The Wolverines (ranked No. 4) advanced to the Rose Bowl where they defeated Tommy Prothro's Oregon State Beavers, 34–7, on New Year's Day. Ward gained 88 rushing yards on 10 carries in the 1965 Rose Bowl, including a 43-yard touchdown run.

Ward continued as one of the Wolverines' leading yard gainers for three consecutive years from 1964 to 1966. He was the team's leading rusher in 1965 with 639 net rushing yards and the leading kickoff returner with 193 yards on 10 kickoff returns. In a September 1966 game that matched Michigan against its 1965 Rose Bowl opponent, Ward scored to touchdowns in a 31–0 victory over Oregon State.
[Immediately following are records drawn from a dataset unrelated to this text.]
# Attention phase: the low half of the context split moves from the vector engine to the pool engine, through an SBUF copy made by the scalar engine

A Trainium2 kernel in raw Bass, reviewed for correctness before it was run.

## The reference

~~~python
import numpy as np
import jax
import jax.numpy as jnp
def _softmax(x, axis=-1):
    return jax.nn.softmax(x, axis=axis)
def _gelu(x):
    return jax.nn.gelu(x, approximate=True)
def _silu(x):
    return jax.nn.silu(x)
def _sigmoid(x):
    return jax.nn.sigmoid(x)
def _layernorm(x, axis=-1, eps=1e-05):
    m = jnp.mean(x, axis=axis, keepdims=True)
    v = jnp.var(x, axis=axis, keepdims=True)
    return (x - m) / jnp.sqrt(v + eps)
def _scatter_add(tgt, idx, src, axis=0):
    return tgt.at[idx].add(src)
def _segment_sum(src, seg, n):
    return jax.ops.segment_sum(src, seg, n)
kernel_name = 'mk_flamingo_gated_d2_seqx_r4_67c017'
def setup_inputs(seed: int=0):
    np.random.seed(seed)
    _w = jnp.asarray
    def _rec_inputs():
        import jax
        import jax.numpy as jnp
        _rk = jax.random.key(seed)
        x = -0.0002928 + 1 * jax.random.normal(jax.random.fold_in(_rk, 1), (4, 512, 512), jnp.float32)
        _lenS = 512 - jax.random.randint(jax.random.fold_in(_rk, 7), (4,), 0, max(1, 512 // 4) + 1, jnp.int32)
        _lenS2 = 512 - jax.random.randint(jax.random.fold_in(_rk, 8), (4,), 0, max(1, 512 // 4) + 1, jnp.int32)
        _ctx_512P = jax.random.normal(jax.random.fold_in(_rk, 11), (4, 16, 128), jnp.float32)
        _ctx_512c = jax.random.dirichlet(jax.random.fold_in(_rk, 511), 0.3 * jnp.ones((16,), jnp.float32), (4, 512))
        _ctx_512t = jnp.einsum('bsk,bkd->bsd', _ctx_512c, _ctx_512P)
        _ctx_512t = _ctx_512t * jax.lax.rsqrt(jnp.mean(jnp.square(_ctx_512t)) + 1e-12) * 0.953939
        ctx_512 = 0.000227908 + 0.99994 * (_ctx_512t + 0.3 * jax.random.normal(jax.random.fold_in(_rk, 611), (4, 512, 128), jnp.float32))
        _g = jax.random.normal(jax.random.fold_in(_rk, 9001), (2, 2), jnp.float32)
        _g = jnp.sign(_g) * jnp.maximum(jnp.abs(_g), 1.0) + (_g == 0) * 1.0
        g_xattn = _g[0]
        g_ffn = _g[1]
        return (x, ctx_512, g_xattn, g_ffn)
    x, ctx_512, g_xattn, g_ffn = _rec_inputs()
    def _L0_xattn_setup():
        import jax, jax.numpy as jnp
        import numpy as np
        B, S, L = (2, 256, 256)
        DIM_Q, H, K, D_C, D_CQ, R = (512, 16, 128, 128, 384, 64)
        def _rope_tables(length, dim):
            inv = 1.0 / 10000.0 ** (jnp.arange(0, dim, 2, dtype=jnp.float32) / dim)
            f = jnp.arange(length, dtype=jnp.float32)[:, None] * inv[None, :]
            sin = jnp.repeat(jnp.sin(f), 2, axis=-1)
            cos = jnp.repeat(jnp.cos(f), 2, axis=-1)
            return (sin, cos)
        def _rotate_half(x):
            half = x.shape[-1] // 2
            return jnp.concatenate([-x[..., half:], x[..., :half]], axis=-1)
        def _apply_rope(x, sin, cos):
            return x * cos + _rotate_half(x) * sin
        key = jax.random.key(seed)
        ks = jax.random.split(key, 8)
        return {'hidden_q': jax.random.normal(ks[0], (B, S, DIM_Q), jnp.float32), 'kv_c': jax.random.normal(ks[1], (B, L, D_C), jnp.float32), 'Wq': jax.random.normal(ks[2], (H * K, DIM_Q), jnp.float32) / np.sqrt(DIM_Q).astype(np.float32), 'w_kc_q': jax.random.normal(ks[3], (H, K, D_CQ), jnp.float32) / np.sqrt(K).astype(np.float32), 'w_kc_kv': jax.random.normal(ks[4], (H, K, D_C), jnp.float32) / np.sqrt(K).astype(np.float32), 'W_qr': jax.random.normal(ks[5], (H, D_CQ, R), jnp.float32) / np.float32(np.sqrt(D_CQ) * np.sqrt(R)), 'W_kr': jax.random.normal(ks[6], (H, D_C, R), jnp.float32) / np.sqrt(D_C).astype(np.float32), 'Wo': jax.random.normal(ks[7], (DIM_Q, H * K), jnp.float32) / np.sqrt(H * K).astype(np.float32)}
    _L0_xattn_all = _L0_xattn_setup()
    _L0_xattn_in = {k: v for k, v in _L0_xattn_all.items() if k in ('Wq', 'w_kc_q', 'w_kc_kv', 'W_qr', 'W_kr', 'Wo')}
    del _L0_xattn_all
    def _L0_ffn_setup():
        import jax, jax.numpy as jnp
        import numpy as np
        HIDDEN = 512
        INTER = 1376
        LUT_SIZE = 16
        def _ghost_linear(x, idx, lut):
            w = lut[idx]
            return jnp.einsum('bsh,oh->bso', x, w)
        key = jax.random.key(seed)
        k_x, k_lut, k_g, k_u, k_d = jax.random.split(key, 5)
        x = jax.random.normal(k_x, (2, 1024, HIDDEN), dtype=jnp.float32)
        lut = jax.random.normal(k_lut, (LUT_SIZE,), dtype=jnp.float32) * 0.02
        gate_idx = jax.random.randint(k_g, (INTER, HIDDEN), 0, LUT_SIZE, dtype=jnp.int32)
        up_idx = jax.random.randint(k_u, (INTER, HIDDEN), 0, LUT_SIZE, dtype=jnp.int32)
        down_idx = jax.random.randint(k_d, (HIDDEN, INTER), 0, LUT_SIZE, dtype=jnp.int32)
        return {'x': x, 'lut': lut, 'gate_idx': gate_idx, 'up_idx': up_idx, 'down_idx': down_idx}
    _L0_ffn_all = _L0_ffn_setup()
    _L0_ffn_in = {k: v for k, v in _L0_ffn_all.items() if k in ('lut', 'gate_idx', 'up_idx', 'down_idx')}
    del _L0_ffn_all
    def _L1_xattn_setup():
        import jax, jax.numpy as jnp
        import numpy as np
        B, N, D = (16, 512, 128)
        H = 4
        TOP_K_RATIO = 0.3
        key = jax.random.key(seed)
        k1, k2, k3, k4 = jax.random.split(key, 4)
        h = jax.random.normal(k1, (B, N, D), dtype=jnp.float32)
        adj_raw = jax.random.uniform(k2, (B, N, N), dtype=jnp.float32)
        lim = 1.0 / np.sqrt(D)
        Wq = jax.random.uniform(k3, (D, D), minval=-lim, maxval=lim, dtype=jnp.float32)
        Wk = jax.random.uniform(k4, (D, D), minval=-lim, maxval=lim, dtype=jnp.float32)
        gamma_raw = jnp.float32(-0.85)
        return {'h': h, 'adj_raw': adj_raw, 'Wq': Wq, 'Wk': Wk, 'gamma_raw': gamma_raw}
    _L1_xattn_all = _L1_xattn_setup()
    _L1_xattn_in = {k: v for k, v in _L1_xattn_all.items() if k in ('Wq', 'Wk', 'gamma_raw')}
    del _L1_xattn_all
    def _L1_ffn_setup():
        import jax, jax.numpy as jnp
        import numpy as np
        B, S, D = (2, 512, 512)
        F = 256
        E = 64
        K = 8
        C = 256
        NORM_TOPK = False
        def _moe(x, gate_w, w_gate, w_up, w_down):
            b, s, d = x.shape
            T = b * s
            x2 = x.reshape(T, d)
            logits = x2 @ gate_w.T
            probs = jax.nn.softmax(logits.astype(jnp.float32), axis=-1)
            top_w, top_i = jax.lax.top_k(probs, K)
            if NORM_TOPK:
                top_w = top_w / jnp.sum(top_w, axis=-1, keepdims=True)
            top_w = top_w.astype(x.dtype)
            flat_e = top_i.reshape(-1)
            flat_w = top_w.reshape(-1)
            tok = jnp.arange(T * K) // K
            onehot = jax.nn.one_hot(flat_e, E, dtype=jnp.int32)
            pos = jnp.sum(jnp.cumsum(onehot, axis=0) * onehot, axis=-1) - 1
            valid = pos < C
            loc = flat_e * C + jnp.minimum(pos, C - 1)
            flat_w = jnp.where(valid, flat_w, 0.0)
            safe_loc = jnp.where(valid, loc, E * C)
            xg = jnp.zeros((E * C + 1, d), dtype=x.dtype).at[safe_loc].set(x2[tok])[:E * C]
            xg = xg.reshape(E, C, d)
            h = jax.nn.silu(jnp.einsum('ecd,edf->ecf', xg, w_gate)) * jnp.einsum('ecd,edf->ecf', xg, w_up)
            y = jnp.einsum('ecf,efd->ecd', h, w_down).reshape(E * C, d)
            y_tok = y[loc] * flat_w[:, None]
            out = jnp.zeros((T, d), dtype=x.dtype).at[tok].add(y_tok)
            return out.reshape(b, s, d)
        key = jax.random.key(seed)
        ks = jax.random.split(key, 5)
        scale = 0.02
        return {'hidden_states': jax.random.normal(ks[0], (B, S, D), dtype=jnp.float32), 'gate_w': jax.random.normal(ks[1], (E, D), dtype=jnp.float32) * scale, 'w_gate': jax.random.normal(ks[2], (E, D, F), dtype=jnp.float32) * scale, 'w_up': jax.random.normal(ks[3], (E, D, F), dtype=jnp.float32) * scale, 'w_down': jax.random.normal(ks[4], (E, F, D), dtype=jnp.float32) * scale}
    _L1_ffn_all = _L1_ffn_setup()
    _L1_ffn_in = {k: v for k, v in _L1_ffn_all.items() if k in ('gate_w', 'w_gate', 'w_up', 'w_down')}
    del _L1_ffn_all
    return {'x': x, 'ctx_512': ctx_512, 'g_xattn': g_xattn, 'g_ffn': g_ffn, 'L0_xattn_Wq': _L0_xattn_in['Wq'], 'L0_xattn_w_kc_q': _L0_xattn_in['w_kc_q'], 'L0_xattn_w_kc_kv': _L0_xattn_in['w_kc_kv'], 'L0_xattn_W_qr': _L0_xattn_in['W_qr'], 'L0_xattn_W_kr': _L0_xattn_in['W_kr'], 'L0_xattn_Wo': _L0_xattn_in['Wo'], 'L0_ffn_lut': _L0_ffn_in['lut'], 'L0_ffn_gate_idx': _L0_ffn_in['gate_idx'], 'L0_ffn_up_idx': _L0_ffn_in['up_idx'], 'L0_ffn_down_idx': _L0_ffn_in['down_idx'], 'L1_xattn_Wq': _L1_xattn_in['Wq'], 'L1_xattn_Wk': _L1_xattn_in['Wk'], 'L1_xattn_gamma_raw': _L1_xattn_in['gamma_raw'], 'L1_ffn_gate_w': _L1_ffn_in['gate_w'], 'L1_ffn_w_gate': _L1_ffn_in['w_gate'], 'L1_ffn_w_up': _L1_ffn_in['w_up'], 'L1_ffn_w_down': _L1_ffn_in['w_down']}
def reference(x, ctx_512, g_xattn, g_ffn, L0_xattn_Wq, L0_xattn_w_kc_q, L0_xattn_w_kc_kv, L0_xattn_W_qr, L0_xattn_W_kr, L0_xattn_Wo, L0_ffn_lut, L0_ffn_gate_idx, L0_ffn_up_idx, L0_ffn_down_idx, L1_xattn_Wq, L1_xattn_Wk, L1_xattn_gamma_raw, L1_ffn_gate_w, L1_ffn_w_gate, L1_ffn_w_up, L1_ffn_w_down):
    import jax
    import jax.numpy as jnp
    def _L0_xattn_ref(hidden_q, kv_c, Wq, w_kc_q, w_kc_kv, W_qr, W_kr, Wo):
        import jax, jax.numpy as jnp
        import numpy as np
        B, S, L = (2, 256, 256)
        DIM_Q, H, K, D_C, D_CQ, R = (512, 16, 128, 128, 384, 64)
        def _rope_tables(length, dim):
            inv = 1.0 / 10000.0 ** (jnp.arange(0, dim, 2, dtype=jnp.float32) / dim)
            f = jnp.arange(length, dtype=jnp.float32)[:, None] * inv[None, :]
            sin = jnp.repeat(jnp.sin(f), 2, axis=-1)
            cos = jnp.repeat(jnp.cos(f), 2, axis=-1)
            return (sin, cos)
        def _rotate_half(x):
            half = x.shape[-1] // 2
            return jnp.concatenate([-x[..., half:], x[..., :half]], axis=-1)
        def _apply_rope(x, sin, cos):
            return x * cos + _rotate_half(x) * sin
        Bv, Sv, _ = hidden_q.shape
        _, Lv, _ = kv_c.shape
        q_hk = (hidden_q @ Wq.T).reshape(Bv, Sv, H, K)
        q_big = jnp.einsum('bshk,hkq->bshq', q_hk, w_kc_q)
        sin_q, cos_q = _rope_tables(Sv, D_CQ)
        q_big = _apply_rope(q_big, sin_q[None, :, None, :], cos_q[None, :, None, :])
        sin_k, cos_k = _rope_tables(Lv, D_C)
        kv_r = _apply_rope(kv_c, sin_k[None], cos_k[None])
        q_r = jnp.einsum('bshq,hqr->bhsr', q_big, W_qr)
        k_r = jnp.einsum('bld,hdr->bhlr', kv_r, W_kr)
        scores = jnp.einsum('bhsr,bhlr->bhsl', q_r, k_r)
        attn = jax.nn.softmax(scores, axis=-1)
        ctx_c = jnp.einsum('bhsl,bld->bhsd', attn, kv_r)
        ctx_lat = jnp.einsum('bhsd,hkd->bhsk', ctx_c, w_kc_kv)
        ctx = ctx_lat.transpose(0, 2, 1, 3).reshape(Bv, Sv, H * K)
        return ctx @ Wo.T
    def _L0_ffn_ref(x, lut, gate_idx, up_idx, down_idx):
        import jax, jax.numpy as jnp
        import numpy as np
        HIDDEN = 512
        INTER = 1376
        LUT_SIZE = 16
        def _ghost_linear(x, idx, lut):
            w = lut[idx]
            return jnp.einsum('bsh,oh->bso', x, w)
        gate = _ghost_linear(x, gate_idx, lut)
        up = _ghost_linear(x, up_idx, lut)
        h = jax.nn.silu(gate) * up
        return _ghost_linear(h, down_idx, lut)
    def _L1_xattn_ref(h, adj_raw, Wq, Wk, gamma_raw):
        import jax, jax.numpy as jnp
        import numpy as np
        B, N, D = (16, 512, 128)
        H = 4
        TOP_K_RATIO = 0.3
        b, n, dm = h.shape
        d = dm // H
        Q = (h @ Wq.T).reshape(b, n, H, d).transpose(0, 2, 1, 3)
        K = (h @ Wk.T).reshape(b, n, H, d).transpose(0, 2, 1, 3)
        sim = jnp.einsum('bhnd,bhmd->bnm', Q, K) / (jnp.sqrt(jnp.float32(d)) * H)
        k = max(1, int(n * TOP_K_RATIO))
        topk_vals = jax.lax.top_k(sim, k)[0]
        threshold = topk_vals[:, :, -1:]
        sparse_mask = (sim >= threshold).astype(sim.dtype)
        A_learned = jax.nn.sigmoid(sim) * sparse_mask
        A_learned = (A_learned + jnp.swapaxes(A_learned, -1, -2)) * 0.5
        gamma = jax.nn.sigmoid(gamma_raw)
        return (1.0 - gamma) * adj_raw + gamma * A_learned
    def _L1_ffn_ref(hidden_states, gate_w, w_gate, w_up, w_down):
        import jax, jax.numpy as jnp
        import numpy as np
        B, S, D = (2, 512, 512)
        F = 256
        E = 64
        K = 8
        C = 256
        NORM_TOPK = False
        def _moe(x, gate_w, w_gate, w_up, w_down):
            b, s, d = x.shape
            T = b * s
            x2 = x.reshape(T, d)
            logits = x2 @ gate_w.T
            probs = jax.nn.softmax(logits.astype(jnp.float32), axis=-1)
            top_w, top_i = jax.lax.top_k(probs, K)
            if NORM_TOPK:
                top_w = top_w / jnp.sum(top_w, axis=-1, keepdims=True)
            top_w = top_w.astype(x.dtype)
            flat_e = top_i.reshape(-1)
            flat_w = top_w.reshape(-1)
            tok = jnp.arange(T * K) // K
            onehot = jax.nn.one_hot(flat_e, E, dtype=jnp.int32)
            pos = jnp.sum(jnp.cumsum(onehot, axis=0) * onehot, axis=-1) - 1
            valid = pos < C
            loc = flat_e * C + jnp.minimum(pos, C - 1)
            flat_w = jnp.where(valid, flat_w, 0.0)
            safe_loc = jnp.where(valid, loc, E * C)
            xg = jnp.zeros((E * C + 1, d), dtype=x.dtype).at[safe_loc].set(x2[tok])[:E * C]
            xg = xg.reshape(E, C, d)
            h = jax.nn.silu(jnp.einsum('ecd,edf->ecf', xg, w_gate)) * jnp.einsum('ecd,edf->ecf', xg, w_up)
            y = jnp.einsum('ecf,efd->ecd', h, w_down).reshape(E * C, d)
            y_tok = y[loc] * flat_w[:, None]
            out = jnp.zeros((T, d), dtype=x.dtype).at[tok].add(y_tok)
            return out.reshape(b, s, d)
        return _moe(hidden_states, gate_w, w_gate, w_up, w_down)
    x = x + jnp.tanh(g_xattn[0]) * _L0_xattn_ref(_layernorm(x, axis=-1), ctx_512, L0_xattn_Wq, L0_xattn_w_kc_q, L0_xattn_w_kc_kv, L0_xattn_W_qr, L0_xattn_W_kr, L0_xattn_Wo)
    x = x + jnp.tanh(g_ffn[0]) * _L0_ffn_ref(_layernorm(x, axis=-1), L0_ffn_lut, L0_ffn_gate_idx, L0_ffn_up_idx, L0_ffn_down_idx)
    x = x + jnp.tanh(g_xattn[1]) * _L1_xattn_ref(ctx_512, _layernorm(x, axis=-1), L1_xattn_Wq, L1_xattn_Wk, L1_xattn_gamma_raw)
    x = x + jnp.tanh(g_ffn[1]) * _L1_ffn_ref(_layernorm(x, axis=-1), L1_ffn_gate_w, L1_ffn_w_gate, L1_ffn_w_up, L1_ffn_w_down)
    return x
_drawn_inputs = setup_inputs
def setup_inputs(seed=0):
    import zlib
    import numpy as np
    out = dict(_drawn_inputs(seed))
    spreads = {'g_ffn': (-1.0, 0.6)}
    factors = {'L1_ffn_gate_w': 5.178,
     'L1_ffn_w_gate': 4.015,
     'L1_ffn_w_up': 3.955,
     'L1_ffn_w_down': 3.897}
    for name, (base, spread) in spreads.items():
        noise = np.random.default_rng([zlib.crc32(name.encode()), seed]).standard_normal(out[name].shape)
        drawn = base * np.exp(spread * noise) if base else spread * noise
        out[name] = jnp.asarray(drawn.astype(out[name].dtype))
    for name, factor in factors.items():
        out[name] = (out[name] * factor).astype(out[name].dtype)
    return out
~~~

From 1964 to 1966, Ward totaled 2,266 all-purpose yards for Michigan, including 1,673 rushing yards, 396 yards on kickoff returns, and 188 receiving yards. His biggest single-game performances for Michigan were as follows:

| Date | Opponent | Rushing yards | Receiving yards | Kickoff return yards | All-purpose yards |
| November 6, 1965 | Illinois | 139 | 6 | 27 | 165 |
| November 5, 1966 | Illinois | 131 | 4 | 21 | 156 |
| November 20, 1965 | Ohio State | 104 | 0 | 8 | 112 |
| January 1, 1965 | Oregon State | 88 | 0 | 20 | 108 |
| October 24, 1964 | Minnesota | 108 | 0 | 0 | 108 |

==Professional football==
Ward was selected by the Cleveland Browns in the 4th round (83rd overall pick) of the 1967 NFL/AFL draft and signed with the Browns in July 1967. In the Browns' final pre-season game, Ward returned a kickoff 85 yards against the Minnesota Vikings. During the 1967 regular season, he returned 22 kickoffs for 546 yards and 6 punts for 62 yards, ranking 8th in the NFL in punt and kickoff return yardage. The highlight of Ward's rookie season came on November 26, 1967 when he returned a kickoff 104 yards for a touchdown against the Washington Redskins. His 104-yard return was the longest in Cleveland Browns franchise history and remains tied for the 15th-longest in NFL history.

During the 1968 season, Ward returned 13 kickoffs for 236 yards.

In September 1969, the New Orleans Saints acquired Ward off waivers from the Browns. Ward appeared in only two games for the Saints during the 1969 season, returning 3 kickoffs for 58 yards.